Подлинно я сказал бы, — хотя и странны такие слова, — что и его грех не выше помощи, получаемой нами от покаяния. Посему прошу и умоляю, исторгни из души всякую сатанинскую мысль и обратись к этому спасительному средству. Если бы я советовал тебе тотчас и вдруг взойти опять на прежнюю высоту, то ты справедливо негодовал бы на это, как на весьма трудное дело; но если теперь я требую только того, чтобы не прибавлять к настоящим грехам, но восстав возвратиться оттуда на противоположный путь, то почему же ты медлишь, и уклоняешься и сопротивляешься? Не видал ли ты, как умирали жившие в роскоши, пьянстве, играх и прочих удовольствиях жизни? Где теперь те, которые выступали по торжищу с великою надменностию и многочисленными спутниками, одевались в шелковые одежды, издавали от себя благовоние мастей, кормили нахлебников и постоянно прикованы были к зрелищам? Где теперь эта пышность их? Пропали огромные расходы на ужины, толпа музыкантов, угодничество ласкателей, громкий смех, беспечность души, рассеянность мысли, жизнь изнеженная, праздная и роскошная. Куда теперь улетело все это? Чем стало это тело, которое удостаивалось такой заботливости и чистоты? Пойди на могилу, посмотри на пыль, на прах, на червей, посмотри на безобразие этого места, и горько восстенай. И о, если бы наказание ограничилось только этим прахом! Но от могилы и этих червей теперь перенесись мыслию к тому червю неумирающему, к огню неугасимому, к скрежету зубов, ко тьме кромешной, к скорби и сокрушению, к притче о Лазаре и богатом (Лк.16:19–31), который, владея прежде таким богатством и одеваясь в порфиру, не мог получить и капли воды, и притом находился в такой крайности. Все здешнее нисколько не лучше сновидений.

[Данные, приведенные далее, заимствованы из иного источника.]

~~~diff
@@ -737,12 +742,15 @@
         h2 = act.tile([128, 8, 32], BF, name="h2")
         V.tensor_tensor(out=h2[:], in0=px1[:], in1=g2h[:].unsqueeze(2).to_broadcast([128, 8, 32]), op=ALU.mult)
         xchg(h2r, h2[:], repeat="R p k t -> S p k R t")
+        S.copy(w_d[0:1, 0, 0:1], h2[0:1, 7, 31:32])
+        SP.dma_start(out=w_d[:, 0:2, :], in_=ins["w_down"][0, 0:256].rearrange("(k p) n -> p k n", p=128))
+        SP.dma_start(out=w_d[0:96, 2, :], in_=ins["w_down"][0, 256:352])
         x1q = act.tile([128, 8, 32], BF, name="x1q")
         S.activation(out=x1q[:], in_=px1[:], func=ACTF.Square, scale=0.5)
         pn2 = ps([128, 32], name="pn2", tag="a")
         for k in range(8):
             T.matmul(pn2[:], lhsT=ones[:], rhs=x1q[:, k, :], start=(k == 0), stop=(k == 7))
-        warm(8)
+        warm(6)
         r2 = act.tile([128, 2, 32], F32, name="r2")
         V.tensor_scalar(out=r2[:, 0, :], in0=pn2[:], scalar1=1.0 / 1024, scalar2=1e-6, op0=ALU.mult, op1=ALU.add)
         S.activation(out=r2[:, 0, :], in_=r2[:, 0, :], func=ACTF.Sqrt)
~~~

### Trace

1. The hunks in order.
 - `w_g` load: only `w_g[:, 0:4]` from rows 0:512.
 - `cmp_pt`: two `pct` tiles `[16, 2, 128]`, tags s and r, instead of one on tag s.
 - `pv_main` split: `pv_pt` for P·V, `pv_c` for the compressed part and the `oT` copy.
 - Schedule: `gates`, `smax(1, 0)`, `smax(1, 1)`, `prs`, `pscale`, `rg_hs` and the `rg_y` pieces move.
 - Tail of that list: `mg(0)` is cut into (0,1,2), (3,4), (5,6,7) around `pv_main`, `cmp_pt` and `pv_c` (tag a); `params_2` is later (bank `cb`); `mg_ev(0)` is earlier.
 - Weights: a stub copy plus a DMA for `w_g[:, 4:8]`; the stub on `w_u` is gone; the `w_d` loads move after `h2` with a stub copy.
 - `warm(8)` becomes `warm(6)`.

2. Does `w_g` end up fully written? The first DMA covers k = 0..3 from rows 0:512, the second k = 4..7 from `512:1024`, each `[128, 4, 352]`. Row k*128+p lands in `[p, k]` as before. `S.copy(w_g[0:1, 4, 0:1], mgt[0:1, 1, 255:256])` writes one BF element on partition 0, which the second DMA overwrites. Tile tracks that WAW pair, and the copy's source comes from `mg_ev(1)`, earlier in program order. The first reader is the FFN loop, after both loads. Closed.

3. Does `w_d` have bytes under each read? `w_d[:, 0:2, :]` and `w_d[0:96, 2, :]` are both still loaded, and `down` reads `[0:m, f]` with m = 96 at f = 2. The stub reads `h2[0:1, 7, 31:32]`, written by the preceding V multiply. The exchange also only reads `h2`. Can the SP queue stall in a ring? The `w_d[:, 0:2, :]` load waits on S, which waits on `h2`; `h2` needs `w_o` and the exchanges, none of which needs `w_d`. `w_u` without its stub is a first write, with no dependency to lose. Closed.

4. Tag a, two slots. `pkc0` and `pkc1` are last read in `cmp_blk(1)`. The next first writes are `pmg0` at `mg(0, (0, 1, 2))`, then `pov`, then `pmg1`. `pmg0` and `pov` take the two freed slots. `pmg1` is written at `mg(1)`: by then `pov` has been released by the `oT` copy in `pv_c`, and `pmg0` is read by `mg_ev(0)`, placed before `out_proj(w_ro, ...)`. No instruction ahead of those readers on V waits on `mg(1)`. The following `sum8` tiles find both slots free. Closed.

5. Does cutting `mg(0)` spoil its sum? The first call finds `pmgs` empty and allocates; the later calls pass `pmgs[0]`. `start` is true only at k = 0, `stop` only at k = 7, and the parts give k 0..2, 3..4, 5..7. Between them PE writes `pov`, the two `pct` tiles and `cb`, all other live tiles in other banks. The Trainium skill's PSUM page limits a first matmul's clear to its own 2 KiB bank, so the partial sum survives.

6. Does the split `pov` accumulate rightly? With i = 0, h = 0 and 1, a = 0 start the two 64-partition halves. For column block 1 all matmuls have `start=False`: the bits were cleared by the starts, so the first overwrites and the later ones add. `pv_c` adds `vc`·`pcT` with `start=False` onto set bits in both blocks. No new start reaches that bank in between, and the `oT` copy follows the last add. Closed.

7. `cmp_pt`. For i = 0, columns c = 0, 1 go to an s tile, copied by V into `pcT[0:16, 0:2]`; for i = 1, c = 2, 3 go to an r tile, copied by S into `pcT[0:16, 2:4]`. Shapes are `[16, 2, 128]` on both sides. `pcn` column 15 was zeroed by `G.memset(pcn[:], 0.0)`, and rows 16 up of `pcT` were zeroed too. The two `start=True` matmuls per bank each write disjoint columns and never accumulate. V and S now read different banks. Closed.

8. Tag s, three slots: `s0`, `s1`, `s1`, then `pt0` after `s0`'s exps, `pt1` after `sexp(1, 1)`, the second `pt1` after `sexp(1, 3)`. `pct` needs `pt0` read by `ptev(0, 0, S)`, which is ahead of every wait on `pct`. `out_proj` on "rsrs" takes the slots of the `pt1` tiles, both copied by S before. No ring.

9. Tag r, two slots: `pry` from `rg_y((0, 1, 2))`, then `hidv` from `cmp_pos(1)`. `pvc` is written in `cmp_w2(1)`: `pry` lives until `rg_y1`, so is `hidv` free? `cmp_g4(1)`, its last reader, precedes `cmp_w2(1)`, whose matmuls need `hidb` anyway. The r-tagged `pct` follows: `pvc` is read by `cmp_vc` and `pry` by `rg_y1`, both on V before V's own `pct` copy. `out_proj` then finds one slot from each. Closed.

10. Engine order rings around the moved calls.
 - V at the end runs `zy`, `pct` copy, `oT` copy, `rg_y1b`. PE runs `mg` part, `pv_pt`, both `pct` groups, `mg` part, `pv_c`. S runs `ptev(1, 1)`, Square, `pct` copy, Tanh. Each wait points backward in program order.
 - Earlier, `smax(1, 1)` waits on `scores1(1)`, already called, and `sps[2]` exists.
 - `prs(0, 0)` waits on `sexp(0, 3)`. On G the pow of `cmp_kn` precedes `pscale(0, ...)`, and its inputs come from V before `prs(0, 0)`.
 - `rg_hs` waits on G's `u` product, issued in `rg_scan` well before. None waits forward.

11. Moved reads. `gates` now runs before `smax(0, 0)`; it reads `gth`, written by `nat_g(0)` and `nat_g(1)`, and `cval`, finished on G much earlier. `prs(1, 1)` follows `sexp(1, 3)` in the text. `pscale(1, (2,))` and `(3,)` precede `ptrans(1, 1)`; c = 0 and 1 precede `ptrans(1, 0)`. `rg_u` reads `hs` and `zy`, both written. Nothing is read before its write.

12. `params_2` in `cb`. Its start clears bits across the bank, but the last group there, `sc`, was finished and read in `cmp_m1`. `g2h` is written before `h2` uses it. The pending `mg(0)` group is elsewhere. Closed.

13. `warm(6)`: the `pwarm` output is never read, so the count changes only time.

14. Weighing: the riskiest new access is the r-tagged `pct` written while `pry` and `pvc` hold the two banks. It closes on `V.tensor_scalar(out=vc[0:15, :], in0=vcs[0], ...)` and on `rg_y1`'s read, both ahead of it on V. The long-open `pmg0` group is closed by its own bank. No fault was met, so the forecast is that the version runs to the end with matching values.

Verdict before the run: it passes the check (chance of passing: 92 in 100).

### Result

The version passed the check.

Ибо как работающие в рудокопнях или несущие какое-либо другое еще тягчайшее наказание, когда, уснув после многих трудов и самой горькой жизни, во сне увидят себя в удовольствии и богатстве, проснувшись нисколько не рады бывают своим снам; так тоже самое было и с тем богачом, который, пользуясь богатством в настоящей жизни как бы во сне, по отшествии отсюда потерпел тяжкое наказание.

Подумай об этом, и тот огонь противопоставив объемлющему тебя теперь пламени вожделений, избавься наконец от этой печи. Ибо кто хорошо погасил здешнюю печь, тот не испытает и тамошней; а кто здешней не одолел, тем, по отшествии отсюда, сильнее овладеет тамошняя. Насколько бы времени хотелось тебе продлить наслаждение настоящею жизнию? Я думаю, что тебе осталось не более пятидесяти лет, чтобы достигнуть крайней старости, но и это еще неизвестно нам; потому что те, которые не могут быть уверены в продолжении своей жизни даже до вечера, как могут поручиться за столько лет? И не одно это не известно, — не известна и перемена обстоятельств: часто с жизнию, продолжающеюся много времени, не продолжаются вместе и удовольствия, но как только появляются, так и исчезают. Впрочем, если угодно, пусть будет так, что ты проживешь столько лет и не испытаешь никакой перемены: что же это в сравнении с бесконечными веками и с теми тяжкими и невыносимыми наказаниями? Здесь и хорошее и худое имеет конец, и притом весьма скорый, а там — то и другое продолжается в бесконечные века, а по качеству своему настолько отлично от здешнего, что и сказать невозможно.